╭─ Exercise data

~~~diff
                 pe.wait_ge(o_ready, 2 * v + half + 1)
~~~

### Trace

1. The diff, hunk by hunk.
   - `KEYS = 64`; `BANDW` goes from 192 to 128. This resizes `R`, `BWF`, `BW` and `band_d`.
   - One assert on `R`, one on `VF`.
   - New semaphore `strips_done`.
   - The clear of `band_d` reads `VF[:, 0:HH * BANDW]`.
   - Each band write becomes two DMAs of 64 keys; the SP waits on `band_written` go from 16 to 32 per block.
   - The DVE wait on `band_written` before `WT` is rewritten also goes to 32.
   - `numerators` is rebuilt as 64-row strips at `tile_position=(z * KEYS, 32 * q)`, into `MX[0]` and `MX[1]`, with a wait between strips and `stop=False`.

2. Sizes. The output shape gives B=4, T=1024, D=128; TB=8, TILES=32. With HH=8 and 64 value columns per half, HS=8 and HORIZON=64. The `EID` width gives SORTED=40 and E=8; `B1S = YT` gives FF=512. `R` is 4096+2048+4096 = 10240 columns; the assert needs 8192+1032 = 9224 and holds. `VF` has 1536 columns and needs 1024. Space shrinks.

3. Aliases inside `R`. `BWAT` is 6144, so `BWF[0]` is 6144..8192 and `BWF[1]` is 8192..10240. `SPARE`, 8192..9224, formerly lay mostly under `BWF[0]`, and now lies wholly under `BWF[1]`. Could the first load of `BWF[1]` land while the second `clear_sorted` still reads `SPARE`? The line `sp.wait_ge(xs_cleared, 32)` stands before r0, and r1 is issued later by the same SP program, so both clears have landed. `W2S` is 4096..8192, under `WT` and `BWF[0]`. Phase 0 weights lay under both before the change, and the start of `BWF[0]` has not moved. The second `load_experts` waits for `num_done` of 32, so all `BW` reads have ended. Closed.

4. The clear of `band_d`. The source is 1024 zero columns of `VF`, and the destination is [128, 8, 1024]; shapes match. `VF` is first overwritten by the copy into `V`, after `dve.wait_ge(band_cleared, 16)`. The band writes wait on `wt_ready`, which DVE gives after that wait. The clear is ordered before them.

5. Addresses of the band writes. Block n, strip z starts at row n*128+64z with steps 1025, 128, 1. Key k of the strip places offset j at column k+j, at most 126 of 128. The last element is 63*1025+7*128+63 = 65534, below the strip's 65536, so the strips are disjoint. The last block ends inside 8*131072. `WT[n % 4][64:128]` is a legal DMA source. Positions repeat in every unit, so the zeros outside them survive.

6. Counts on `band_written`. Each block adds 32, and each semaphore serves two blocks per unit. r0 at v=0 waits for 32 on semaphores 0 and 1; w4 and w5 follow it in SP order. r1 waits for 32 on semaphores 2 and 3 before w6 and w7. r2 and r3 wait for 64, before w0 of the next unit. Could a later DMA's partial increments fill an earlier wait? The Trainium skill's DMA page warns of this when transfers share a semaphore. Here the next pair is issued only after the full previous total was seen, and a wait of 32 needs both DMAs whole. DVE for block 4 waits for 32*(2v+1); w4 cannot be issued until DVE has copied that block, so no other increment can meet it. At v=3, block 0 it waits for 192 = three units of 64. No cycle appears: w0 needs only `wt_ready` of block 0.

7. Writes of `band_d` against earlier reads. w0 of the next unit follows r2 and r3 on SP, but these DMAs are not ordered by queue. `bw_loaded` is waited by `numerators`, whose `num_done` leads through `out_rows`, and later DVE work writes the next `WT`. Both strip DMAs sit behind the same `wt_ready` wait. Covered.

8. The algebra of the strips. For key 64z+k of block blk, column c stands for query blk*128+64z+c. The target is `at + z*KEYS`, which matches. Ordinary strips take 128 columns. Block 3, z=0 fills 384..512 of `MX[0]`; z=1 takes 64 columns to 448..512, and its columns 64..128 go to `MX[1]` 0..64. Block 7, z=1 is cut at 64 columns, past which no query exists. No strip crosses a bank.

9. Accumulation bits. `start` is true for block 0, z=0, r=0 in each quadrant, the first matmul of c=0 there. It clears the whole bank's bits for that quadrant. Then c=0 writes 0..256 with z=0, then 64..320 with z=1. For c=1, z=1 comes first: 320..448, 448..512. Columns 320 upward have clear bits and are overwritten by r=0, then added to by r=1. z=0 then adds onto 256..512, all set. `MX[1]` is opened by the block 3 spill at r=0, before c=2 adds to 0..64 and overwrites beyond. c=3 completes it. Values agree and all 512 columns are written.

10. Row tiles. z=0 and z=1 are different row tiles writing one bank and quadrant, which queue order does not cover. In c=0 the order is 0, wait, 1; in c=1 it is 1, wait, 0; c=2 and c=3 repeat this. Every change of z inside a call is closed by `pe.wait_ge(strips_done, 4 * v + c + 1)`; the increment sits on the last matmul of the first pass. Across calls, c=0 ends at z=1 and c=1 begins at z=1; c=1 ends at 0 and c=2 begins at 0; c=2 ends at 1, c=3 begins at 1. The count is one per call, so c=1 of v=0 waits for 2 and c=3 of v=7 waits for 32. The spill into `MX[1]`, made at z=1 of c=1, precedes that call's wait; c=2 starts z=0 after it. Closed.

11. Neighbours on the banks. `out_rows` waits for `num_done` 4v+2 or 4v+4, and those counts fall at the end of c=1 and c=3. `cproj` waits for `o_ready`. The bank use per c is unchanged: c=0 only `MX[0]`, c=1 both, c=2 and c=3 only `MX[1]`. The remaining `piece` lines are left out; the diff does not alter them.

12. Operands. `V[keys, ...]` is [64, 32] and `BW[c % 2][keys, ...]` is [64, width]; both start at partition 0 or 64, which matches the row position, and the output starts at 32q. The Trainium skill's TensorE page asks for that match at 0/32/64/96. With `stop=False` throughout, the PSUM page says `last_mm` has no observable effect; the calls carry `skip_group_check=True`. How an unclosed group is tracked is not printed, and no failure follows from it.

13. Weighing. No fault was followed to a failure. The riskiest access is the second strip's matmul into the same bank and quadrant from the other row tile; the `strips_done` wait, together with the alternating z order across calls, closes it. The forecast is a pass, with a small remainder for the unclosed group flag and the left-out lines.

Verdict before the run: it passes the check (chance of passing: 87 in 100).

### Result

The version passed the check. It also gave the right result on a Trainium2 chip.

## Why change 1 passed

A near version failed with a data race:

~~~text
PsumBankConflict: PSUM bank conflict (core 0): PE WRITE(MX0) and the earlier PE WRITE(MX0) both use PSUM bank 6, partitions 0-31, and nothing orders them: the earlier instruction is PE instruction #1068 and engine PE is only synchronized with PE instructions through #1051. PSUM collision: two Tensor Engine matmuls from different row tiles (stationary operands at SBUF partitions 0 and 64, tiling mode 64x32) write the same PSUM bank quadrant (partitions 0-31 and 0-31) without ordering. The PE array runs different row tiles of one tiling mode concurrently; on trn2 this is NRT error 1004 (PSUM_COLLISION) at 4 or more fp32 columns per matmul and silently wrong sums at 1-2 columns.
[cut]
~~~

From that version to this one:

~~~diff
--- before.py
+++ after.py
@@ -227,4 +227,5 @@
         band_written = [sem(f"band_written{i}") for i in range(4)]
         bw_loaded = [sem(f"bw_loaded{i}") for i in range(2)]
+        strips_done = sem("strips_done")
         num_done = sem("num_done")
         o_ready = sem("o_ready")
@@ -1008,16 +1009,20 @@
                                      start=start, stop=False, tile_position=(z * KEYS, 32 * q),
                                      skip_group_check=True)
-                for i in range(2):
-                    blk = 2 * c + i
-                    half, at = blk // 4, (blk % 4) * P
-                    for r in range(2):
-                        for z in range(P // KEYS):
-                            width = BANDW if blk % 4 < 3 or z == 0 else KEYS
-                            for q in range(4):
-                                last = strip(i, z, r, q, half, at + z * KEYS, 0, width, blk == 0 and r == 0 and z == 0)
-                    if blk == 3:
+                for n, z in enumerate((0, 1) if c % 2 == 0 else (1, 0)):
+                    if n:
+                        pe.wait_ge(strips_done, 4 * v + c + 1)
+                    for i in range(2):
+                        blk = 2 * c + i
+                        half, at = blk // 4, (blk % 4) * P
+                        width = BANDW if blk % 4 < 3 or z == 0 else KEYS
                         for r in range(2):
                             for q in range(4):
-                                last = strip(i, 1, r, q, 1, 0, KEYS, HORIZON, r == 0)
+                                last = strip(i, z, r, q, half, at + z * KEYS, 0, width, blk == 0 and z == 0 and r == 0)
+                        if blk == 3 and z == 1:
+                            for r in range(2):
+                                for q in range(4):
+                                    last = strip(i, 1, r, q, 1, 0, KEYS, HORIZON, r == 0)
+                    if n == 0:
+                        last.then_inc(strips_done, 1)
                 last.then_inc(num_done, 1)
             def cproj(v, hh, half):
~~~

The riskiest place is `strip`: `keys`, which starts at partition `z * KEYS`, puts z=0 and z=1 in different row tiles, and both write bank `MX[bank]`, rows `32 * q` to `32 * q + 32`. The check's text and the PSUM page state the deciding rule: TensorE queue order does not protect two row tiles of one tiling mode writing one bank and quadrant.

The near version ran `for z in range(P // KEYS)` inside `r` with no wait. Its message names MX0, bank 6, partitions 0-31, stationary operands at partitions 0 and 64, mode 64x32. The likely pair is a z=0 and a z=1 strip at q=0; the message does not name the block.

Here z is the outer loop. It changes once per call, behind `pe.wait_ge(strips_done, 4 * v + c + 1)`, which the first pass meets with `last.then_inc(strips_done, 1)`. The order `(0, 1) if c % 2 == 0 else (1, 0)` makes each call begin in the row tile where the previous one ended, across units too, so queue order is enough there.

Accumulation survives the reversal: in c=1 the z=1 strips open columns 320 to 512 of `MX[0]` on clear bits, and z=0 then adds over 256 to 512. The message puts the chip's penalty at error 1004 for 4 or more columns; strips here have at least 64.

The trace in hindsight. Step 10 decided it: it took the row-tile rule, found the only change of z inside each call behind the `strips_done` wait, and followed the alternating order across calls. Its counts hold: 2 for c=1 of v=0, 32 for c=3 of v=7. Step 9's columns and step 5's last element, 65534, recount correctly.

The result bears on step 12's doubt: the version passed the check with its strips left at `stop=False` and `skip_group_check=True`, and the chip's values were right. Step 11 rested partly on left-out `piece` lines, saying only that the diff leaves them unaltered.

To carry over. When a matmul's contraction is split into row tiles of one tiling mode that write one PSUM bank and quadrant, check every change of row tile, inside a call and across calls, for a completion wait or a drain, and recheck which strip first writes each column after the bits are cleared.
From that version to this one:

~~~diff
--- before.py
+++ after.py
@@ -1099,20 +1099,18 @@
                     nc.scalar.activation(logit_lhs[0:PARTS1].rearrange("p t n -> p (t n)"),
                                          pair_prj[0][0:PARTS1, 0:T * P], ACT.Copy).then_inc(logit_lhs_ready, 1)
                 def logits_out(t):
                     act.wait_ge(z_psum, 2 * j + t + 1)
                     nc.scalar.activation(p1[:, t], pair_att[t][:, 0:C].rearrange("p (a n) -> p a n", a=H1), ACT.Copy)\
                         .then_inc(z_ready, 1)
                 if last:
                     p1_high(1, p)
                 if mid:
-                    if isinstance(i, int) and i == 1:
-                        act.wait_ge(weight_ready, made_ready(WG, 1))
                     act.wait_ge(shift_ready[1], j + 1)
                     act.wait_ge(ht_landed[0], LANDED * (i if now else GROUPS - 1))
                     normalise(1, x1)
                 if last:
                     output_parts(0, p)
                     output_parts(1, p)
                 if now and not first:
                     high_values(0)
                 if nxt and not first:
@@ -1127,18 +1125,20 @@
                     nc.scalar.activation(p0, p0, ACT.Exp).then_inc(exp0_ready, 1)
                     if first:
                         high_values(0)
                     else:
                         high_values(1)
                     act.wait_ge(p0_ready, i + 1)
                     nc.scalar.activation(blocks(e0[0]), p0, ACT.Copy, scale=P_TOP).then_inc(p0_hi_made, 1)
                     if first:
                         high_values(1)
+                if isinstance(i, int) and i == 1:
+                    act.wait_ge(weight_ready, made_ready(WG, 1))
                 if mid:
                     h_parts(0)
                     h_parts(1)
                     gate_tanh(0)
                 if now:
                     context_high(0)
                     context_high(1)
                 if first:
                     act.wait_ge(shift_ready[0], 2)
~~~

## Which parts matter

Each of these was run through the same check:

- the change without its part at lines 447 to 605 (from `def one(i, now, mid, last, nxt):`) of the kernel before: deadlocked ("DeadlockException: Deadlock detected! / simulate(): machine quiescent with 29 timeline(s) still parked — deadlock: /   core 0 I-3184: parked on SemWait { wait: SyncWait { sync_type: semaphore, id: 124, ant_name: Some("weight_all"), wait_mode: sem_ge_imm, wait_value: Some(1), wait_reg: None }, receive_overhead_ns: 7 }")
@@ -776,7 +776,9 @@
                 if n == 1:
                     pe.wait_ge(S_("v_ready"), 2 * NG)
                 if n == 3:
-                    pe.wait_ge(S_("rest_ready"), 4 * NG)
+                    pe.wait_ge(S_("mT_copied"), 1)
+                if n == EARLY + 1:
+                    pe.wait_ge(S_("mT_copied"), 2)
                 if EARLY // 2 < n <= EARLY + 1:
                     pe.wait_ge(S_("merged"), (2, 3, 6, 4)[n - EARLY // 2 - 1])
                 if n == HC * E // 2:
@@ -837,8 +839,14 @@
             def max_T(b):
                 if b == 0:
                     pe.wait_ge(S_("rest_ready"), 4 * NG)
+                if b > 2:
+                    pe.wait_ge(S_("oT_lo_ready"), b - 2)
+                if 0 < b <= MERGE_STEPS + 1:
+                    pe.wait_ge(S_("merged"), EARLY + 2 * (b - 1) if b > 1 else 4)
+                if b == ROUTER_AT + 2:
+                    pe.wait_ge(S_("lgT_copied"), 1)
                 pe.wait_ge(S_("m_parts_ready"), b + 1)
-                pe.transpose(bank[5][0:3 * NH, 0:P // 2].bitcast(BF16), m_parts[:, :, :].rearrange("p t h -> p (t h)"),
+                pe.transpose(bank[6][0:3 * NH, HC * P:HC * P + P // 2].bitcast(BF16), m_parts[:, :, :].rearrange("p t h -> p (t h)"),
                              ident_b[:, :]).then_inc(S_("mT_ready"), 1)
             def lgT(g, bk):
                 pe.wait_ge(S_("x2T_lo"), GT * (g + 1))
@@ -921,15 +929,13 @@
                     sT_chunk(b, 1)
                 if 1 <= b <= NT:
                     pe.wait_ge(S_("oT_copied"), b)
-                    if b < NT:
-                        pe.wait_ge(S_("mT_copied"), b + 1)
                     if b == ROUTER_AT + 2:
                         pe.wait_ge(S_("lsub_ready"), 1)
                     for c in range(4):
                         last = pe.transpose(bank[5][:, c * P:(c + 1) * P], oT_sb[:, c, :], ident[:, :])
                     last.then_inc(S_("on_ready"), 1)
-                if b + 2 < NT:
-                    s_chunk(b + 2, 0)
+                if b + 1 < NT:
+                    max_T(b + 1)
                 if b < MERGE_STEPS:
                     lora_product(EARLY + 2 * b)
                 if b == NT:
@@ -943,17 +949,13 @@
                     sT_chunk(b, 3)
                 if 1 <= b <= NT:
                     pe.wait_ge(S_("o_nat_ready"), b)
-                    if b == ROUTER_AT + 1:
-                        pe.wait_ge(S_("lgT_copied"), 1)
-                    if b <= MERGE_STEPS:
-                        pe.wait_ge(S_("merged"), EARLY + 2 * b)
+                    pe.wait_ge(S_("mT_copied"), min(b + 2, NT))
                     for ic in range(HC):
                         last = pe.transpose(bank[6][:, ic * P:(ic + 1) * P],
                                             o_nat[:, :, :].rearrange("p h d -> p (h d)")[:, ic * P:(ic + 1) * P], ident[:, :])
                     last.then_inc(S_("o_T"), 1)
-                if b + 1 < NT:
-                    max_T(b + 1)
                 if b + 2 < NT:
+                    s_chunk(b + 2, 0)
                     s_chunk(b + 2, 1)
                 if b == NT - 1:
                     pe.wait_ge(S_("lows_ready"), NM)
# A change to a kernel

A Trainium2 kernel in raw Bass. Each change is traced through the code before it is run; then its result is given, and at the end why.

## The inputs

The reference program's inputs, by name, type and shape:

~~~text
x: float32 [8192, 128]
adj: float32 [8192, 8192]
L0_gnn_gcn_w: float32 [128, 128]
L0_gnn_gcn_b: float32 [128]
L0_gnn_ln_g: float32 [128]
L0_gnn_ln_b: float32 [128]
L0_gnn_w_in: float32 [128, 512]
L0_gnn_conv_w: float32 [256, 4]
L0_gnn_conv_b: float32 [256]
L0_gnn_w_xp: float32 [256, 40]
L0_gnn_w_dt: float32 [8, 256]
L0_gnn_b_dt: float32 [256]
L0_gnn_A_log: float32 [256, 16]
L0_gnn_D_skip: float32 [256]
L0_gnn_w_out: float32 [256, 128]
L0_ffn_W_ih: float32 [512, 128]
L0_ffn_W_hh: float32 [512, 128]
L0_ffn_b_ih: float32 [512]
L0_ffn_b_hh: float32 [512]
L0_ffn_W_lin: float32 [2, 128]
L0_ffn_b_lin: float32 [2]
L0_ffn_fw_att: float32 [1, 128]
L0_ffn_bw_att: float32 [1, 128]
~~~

╰─

Exercise directions — Go through the listing above and return each line that includes the word "goes".

Exercise solution —
   - `KEYS = 64`; `BANDW` goes from 192 to 128. This resizes `R`, `BWF`, `BW` and `band_d`.
   - The DVE wait on `band_written` before `WT` is rewritten also goes to 32.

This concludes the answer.